一日に三度。
私たちは食事をします。
あまりにも当たり前になっているため、「食べる」という行為について深く考える機会は少ないかもしれません。
しかし、アーユルヴェーダでは、食事は生命を育てる最も大切な時間の一つと考えられています。
何を食べるか。
どれだけ栄養があるか。
もちろん、それも大切です。
けれど、それ以上に大切なのは、
どのような心で食べるか。
ということです。
急いで食べる。
仕事をしながら食べる。
スマートフォンを見ながら食べる。
怒りや不安を抱えたまま食べる。
そのような状態では、たとえ身体に良い食事であっても、本来の力を十分に受け取ることは難しいとアーユルヴェーダは考えます。
前回ご紹介したアグニ(消化力)は、食べ物だけではなく、その時間の心の状態にも影響を受けるからです。
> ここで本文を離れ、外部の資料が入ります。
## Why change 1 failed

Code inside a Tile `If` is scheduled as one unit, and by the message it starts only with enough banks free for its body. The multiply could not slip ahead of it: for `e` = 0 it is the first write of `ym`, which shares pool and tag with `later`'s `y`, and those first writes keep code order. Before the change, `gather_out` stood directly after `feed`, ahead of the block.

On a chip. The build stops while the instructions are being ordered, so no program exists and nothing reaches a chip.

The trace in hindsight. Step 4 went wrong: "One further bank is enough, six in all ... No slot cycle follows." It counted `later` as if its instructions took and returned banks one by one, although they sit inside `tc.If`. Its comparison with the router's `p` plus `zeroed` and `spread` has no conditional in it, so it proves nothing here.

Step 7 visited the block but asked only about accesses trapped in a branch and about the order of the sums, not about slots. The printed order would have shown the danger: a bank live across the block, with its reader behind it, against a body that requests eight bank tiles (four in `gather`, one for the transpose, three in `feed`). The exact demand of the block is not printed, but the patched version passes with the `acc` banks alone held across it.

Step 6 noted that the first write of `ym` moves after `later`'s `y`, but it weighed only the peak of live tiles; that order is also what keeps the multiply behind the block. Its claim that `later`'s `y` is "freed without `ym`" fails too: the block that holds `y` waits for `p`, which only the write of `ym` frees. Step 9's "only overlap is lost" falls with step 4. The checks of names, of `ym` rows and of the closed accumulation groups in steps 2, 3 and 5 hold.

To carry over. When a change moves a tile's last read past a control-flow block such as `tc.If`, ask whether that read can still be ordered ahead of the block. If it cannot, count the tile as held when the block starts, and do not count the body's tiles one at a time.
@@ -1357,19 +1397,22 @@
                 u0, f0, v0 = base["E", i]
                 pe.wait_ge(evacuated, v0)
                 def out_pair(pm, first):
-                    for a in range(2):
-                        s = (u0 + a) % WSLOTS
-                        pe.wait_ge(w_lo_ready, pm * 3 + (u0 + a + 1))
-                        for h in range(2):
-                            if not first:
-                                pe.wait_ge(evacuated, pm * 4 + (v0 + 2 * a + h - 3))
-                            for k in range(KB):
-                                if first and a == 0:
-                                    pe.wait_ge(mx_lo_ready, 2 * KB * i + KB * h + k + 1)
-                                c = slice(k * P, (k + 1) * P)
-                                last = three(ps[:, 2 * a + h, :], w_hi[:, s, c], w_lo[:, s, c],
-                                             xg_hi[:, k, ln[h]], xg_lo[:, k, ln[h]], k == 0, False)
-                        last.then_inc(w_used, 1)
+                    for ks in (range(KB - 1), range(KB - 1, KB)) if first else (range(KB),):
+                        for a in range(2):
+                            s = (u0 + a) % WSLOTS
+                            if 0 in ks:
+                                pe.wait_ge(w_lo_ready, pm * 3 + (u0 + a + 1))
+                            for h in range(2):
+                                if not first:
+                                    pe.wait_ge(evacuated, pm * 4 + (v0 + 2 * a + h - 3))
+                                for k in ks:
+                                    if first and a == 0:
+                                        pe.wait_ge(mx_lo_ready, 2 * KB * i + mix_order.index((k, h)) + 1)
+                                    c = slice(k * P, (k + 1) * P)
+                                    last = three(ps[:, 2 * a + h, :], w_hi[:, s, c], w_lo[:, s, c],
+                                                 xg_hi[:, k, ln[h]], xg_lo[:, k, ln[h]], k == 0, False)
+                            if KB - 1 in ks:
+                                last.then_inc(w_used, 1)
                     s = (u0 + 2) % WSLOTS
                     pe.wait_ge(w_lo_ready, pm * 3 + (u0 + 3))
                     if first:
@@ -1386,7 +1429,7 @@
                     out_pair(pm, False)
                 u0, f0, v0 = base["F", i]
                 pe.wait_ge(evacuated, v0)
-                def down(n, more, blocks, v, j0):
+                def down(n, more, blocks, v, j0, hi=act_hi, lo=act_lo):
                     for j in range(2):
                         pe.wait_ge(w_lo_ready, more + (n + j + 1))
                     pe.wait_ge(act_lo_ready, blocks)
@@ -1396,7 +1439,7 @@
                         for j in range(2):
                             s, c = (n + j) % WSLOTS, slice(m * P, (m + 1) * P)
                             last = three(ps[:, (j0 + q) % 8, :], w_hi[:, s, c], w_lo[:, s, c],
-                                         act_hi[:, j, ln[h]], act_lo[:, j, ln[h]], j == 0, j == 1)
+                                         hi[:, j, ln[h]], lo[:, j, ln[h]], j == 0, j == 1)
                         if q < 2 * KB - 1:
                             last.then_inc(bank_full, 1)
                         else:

反対に、食材へ感謝し、一口一口を味わいながら静かに食事をすると、不思議と心まで満たされていきます。
これは特別な修行ではありません。
生命が本来持っている自然な働きです。
インドでは、食事の前に短い祈りを捧げる家庭が少なくありません。
それは宗教的な儀式というより、「今ここに食べ物があること」への感謝を思い出す時間です。
種をまいた人。
育てた人。
運んだ人。
料理を作ってくれた人。
そして、太陽や雨、大地の恵み。
一皿の料理の中には、数えきれない命のつながりがあります。
そのことを思い出すだけで、食事は単なる栄養補給ではなく、生命との対話へと変わっていきます。
ヨガ哲学では、食べることもまた一つの瞑想になり得ると考えます。
呼吸を感じるように。
一歩一歩を味わうように。
一口一口を丁寧にいただく。
その時間には、「もっと早く」「もっと効率よく」という日常の焦りはありません。
あるのは、「今、この瞬間」だけです。
忙しい現代だからこそ、この静かな時間は、身体だけでなく心も整えてくれます。
アーユルヴェーダが教える健康とは、特別な食材を食べることではありません。
日々の食事を通して、自分自身と丁寧につながり直すことです。
それは、生命を慈しむということでもあります。
そして、その積み重ねが、本来の健やかさを育んでいくのです。
食べることは、生きること。
その当たり前の営みを大切にするとき、私たちの暮らしそのものが、少しずつ豊かに変わり始めます。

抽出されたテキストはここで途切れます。